Hamburg - Die Pop-Sängerin Nelly Furtado hat als Kind an einer leichten Zwangsstörung gelitten und sie mit Musik therapiert.

Ihr seien immer zu viele Gedanken durch den Kopf gegangen. “Wenn dort stattdessen Musik war, beruhigte ich mich“, sagte die 30 Jahre alte Kanadierin mit portugiesischen Wurzeln der Süddeutschen Zeitung.

“Musik wurde für mich meine eigentliche Sprache, meine Ursprache. Sie ist immer für mich da, wenn mich eine Situation überfordert oder verwirrt, wenn ich traurig bin oder feiern möchte.“ Musik sei ein imaginärer Traumort, an den sie immer zurückkehren könne. “Musik ist wie einer alter Freund, der keine Fragen stellt.“

Furtados Vorfahren sind in den 60er Jahren von der Azoren-Insel São Miguel an Kanadas Westküste ausgewandert. Sie ist in Victoria in British Columbia geboren. Früher arbeitete sie dort als Zimmermädchen in einem Motel.
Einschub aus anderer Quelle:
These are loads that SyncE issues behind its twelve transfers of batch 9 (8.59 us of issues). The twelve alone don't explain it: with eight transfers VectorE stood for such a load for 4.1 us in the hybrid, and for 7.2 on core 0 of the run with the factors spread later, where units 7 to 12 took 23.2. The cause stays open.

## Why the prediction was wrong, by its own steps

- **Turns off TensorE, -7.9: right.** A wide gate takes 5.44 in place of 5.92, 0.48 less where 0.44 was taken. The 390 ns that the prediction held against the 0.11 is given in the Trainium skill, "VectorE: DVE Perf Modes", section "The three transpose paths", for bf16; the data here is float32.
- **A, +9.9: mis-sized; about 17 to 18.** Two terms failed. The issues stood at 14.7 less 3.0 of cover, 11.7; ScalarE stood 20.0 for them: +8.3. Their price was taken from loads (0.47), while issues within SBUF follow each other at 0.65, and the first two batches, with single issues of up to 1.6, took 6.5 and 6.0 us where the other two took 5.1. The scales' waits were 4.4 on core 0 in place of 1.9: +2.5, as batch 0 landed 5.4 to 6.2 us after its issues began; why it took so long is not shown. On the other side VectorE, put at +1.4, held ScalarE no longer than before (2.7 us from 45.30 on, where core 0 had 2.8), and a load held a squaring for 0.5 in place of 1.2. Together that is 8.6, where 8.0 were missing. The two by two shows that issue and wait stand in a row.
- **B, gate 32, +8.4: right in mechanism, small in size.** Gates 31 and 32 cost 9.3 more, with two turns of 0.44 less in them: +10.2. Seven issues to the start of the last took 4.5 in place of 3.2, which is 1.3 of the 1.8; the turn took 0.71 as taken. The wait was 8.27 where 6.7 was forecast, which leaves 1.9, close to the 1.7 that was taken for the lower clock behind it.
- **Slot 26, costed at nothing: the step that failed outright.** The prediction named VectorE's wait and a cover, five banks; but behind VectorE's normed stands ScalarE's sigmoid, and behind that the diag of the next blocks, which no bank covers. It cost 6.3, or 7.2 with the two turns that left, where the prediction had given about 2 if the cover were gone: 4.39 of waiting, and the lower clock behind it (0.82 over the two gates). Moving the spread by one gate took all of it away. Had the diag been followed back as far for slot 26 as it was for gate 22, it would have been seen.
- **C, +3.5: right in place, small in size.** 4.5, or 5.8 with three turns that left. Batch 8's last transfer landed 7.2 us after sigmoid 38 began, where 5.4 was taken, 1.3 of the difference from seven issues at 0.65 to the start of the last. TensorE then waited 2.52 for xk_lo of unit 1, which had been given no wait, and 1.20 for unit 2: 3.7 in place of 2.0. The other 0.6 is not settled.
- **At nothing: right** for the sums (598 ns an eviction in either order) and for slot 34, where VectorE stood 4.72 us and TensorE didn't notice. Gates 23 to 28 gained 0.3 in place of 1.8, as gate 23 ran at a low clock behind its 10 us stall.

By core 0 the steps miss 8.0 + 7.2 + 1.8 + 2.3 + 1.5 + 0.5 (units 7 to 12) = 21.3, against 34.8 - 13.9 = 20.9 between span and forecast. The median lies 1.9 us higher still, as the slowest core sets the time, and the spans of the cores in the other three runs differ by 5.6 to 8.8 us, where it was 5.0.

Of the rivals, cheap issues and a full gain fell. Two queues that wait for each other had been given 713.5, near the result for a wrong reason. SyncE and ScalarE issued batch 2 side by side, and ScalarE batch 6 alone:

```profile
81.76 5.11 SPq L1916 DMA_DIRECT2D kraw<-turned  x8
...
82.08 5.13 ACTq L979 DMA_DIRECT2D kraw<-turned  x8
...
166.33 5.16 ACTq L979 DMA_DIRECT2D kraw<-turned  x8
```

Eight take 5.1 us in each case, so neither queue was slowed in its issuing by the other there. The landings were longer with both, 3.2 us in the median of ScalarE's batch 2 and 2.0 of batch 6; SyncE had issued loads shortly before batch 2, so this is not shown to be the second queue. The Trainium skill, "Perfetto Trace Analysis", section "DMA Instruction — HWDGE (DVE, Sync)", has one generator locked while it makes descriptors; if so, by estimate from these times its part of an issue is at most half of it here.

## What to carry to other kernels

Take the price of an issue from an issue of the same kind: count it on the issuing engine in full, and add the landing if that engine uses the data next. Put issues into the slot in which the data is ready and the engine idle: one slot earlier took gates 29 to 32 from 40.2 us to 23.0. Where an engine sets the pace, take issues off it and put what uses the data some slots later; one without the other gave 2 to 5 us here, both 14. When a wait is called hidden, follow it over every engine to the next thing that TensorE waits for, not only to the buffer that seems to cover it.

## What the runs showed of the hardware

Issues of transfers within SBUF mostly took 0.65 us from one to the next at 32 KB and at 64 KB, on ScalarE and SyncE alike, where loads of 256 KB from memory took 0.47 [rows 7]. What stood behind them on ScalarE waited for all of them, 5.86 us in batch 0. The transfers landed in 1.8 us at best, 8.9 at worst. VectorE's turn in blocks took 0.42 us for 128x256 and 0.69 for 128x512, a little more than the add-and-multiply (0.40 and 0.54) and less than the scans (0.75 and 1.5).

Nelly Kim Furtado wurde nach der fünffachen sowjetischen Turn-Olympiasiegerin Nelli Kim benannt. Mit ihrem Mann, dem kubanischstämmigen Tontechniker Demacio Castellón, und ihrer fünfjährigen Tochter lebt sie in Toronto. Mit “I'm Like A Bird“, “Força“, “Maneater“ und “All Good Things (Come To An End)“ hat sie Welthits gelandet. Ihre drei Alben “Woah, Nelly!“, “Folklore“ und “Loose“ sind etwa 18 Millionen Mal verkauft worden.